Dataset entries:
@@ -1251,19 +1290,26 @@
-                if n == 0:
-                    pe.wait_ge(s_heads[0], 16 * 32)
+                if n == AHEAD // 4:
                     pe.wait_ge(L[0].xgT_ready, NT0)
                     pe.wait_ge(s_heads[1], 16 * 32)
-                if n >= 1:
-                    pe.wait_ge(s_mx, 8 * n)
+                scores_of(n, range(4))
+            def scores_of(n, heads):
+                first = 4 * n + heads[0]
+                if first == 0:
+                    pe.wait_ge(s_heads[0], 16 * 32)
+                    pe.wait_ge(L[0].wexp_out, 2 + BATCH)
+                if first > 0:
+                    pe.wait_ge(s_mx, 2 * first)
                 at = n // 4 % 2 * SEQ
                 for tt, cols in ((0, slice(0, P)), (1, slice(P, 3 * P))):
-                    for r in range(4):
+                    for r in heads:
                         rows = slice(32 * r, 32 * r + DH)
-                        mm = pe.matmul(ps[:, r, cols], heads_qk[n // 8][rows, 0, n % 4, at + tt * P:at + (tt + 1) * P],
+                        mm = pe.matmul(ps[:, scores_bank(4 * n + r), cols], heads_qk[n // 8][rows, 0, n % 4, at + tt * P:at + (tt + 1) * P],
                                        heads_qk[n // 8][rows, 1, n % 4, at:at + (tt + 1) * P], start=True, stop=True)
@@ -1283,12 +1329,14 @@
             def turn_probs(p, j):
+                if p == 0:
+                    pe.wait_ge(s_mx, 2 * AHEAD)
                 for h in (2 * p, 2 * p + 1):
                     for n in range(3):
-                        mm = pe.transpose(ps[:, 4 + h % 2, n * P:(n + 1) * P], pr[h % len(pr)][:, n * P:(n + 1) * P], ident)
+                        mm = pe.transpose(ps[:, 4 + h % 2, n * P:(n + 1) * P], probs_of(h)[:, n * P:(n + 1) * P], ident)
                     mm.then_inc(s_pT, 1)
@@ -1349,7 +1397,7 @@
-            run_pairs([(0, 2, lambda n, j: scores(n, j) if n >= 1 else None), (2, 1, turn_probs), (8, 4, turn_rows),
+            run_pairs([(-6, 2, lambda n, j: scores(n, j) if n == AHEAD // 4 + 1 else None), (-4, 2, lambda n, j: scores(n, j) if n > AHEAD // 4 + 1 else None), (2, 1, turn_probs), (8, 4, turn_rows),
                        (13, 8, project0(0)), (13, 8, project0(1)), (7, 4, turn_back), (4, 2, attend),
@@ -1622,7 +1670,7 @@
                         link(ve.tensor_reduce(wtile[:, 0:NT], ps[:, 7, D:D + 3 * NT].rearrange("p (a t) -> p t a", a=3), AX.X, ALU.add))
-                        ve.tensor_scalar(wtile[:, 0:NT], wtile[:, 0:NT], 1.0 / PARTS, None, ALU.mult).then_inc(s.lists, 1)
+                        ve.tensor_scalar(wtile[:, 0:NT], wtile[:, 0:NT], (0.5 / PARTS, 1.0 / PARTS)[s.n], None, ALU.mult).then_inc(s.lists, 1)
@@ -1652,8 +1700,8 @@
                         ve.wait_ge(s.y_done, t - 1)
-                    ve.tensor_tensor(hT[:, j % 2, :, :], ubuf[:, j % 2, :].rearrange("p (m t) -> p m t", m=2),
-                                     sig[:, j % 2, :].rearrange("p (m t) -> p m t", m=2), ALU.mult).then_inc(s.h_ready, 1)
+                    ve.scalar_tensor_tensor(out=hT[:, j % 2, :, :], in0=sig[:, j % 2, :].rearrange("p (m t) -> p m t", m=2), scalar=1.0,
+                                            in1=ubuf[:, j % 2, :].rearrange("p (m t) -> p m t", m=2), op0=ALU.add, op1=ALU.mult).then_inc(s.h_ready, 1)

__What the exercise asks__: Write the entries out again, exactly and completely.

__Response area__:
@@ -1251,19 +1290,26 @@
-                if n == 0:
-                    pe.wait_ge(s_heads[0], 16 * 32)
+                if n == AHEAD // 4:
                     pe.wait_ge(L[0].xgT_ready, NT0)
                     pe.wait_ge(s_heads[1], 16 * 32)
-                if n >= 1:
-                    pe.wait_ge(s_mx, 8 * n)
+                scores_of(n, range(4))
+            def scores_of(n, heads):
+                first = 4 * n + heads[0]
+                if first == 0:
+                    pe.wait_ge(s_heads[0], 16 * 32)
+                    pe.wait_ge(L[0].wexp_out, 2 + BATCH)
+                if first > 0:
+                    pe.wait_ge(s_mx, 2 * first)
                 at = n // 4 % 2 * SEQ
                 for tt, cols in ((0, slice(0, P)), (1, slice(P, 3 * P))):
-                    for r in range(4):
+                    for r in heads:
                         rows = slice(32 * r, 32 * r + DH)
-                        mm = pe.matmul(ps[:, r, cols], heads_qk[n // 8][rows, 0, n % 4, at + tt * P:at + (tt + 1) * P],
+                        mm = pe.matmul(ps[:, scores_bank(4 * n + r), cols], heads_qk[n // 8][rows, 0, n % 4, at + tt * P:at + (tt + 1) * P],
                                        heads_qk[n // 8][rows, 1, n % 4, at:at + (tt + 1) * P], start=True, stop=True)
@@ -1283,12 +1329,14 @@
             def turn_probs(p, j):
+                if p == 0:
+                    pe.wait_ge(s_mx, 2 * AHEAD)
                 for h in (2 * p, 2 * p + 1):
                     for n in range(3):
-                        mm = pe.transpose(ps[:, 4 + h % 2, n * P:(n + 1) * P], pr[h % len(pr)][:, n * P:(n + 1) * P], ident)
+                        mm = pe.transpose(ps[:, 4 + h % 2, n * P:(n + 1) * P], probs_of(h)[:, n * P:(n + 1) * P], ident)
                     mm.then_inc(s_pT, 1)
@@ -1349,7 +1397,7 @@
-            run_pairs([(0, 2, lambda n, j: scores(n, j) if n >= 1 else None), (2, 1, turn_probs), (8, 4, turn_rows),
+            run_pairs([(-6, 2, lambda n, j: scores(n, j) if n == AHEAD // 4 + 1 else None), (-4, 2, lambda n, j: scores(n, j) if n > AHEAD // 4 + 1 else None), (2, 1, turn_probs), (8, 4, turn_rows),
                        (13, 8, project0(0)), (13, 8, project0(1)), (7, 4, turn_back), (4, 2, attend),
@@ -1622,7 +1670,7 @@
                         link(ve.tensor_reduce(wtile[:, 0:NT], ps[:, 7, D:D + 3 * NT].rearrange("p (a t) -> p t a", a=3), AX.X, ALU.add))
-                        ve.tensor_scalar(wtile[:, 0:NT], wtile[:, 0:NT], 1.0 / PARTS, None, ALU.mult).then_inc(s.lists, 1)
+                        ve.tensor_scalar(wtile[:, 0:NT], wtile[:, 0:NT], (0.5 / PARTS, 1.0 / PARTS)[s.n], None, ALU.mult).then_inc(s.lists, 1)
@@ -1652,8 +1700,8 @@
                         ve.wait_ge(s.y_done, t - 1)
-                    ve.tensor_tensor(hT[:, j % 2, :, :], ubuf[:, j % 2, :].rearrange("p (m t) -> p m t", m=2),
-                                     sig[:, j % 2, :].rearrange("p (m t) -> p m t", m=2), ALU.mult).then_inc(s.h_ready, 1)
+                    ve.scalar_tensor_tensor(out=hT[:, j % 2, :, :], in0=sig[:, j % 2, :].rearrange("p (m t) -> p m t", m=2), scalar=1.0,
+                                            in1=ubuf[:, j % 2, :].rearrange("p (m t) -> p m t", m=2), op0=ALU.add, op1=ALU.mult).then_inc(s.h_ready, 1)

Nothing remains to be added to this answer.